Karvey hadn’t moved from his post, stone feet planted near the pantry. The light traced around him, wary, like a stream encountering a boulder. The other gargoyles on the roof shifted again; dust tickled down from the beams.

Miora’s knuckles were still white on the chair arms. Her eyes stayed glued to the cellar. She tried once more to speak, with lips forming syllables that never made it to voice. Frustration and fear radiated off her like heat.

That decided it.

I met Keegan’s gaze.

“Whatever this is, it’s connected to me,” I said. “Karvey can feel it. My mark’s reacting. It’s in my cottage, under our feet.
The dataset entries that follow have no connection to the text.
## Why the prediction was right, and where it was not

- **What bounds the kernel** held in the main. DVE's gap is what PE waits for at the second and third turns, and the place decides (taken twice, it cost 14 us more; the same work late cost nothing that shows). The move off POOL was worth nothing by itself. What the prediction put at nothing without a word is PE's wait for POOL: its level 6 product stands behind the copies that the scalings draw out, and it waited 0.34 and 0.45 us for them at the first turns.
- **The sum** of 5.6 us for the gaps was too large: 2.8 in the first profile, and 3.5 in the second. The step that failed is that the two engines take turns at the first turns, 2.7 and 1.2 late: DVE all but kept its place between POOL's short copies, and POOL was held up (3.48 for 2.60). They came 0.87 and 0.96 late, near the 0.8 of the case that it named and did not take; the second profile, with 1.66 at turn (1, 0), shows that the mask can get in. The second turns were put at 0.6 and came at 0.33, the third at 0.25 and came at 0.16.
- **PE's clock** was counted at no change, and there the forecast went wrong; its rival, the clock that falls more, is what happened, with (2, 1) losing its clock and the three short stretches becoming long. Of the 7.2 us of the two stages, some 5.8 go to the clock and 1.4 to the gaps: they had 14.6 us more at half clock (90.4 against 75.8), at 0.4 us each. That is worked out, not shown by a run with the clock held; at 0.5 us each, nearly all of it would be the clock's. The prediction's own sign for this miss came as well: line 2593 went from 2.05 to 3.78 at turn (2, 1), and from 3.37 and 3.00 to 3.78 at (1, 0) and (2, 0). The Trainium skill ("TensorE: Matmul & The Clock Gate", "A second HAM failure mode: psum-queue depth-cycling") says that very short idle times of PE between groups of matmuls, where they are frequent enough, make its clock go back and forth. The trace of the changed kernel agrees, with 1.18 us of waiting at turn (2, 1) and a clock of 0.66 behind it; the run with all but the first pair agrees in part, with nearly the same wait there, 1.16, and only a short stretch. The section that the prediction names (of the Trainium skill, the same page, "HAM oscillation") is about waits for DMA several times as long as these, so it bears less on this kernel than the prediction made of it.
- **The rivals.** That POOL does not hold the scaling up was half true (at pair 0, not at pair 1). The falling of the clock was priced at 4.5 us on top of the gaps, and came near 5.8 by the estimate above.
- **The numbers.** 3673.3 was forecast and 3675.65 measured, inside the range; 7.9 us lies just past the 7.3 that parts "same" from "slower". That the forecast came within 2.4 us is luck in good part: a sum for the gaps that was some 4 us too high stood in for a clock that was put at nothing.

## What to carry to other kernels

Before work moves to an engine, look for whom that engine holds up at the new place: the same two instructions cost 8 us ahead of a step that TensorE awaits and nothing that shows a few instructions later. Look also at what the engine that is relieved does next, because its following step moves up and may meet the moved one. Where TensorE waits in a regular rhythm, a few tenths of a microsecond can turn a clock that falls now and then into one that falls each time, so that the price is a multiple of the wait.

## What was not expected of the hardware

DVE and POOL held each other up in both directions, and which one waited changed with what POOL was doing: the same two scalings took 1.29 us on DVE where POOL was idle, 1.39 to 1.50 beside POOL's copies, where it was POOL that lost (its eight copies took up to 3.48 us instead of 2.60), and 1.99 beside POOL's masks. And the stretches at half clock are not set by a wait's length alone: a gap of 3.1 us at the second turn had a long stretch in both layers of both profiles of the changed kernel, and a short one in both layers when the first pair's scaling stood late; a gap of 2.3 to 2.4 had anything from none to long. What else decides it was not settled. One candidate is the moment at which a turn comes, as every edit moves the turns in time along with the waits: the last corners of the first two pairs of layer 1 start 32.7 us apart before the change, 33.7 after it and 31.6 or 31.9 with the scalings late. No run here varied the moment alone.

And Miora knows what it is but can’t tell us.”

He grimaced. “Which sounds like exactly the sort of thing we should not be walking into.”

“Yes,” I agreed. “We. Should not.”

He narrowed his eyes. “That better not have been you trying to exclude me by grammar.”
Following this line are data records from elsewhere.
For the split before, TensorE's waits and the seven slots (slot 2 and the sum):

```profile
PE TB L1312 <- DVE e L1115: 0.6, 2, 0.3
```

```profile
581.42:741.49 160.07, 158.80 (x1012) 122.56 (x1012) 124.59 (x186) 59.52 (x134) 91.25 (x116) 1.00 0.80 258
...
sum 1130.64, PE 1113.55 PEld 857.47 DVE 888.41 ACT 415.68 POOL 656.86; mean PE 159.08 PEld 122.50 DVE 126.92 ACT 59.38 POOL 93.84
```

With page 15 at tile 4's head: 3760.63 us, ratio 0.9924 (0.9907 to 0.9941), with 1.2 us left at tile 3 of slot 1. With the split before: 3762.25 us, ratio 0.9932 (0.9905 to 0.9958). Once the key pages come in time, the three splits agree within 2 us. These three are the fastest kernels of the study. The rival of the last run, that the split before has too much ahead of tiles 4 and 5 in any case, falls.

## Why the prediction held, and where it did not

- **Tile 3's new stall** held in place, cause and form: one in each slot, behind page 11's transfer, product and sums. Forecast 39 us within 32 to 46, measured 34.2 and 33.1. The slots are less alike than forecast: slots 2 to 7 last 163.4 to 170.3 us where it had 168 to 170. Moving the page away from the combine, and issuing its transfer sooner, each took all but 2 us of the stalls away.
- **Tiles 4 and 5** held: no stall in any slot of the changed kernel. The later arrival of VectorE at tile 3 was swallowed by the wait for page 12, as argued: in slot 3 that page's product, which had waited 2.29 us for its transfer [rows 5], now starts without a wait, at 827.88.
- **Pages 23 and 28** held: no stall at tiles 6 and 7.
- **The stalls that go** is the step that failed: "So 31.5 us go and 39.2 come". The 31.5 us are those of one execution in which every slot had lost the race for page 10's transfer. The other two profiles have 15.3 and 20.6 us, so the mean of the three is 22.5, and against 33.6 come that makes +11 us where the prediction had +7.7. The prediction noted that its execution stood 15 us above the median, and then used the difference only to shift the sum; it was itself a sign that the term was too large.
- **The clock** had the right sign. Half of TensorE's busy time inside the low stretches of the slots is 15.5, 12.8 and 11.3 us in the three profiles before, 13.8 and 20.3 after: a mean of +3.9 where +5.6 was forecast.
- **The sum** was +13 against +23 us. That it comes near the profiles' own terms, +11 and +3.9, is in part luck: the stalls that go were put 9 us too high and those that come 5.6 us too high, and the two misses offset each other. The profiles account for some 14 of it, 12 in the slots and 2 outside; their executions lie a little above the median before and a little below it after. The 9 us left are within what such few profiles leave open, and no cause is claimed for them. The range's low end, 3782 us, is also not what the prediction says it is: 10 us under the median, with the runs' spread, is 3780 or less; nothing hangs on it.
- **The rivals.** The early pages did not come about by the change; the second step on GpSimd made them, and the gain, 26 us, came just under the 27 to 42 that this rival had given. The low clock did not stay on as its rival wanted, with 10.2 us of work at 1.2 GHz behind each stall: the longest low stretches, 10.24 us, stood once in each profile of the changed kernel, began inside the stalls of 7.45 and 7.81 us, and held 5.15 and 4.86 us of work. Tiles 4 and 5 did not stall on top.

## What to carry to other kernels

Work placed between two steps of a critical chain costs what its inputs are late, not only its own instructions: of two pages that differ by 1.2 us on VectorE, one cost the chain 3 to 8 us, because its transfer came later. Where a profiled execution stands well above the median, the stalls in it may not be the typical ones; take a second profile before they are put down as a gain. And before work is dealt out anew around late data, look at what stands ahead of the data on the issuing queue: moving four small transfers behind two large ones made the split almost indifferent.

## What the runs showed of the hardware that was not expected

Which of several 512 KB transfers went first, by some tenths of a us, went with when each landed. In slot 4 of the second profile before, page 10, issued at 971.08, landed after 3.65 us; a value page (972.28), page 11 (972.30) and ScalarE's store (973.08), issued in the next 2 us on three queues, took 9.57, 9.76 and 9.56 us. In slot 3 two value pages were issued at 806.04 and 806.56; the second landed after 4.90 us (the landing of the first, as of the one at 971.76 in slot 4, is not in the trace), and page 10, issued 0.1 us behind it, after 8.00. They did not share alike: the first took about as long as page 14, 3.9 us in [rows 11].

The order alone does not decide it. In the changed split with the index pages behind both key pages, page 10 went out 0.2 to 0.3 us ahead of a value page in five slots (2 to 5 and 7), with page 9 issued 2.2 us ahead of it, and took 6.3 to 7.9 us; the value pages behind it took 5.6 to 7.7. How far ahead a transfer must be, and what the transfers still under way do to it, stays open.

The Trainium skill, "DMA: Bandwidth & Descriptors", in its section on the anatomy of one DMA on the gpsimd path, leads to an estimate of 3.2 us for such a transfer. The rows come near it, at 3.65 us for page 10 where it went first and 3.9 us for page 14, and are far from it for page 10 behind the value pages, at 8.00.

I stepped closer. The hum from below vibrated up through the floorboards, into my bones. “I can’t not go, Keegan. If this is another secret the priestess left lying around, I need to see it before she decides to use it. If it’s something of Elira’s, I need to know what she kept from us. If it’s something else…”

“That’s three different flavors of terrible,” he said.

“It’s three different flavors of we don’t get to pretend it’s not here,” I countered.

We stood like that for a breath, the cottage listening. His jaw tight, my heart pounding, the light creeping, Miora silently pleading.

My dad let out a long breath and pushed back his chair. “She’s right,” he said.

Keegan shot him a betrayed look. “You’re supposed to be on my side.”

“I am,” Dad said. “My side is also to find the thing before it finds our kid's side.” He reached over and squeezed my shoulder. “You’re not going down there without backup.”

“Absolutely not,” My mom said. “You’re all insane if you think I’m letting my daughter waltz into glowing unknown magic alone.”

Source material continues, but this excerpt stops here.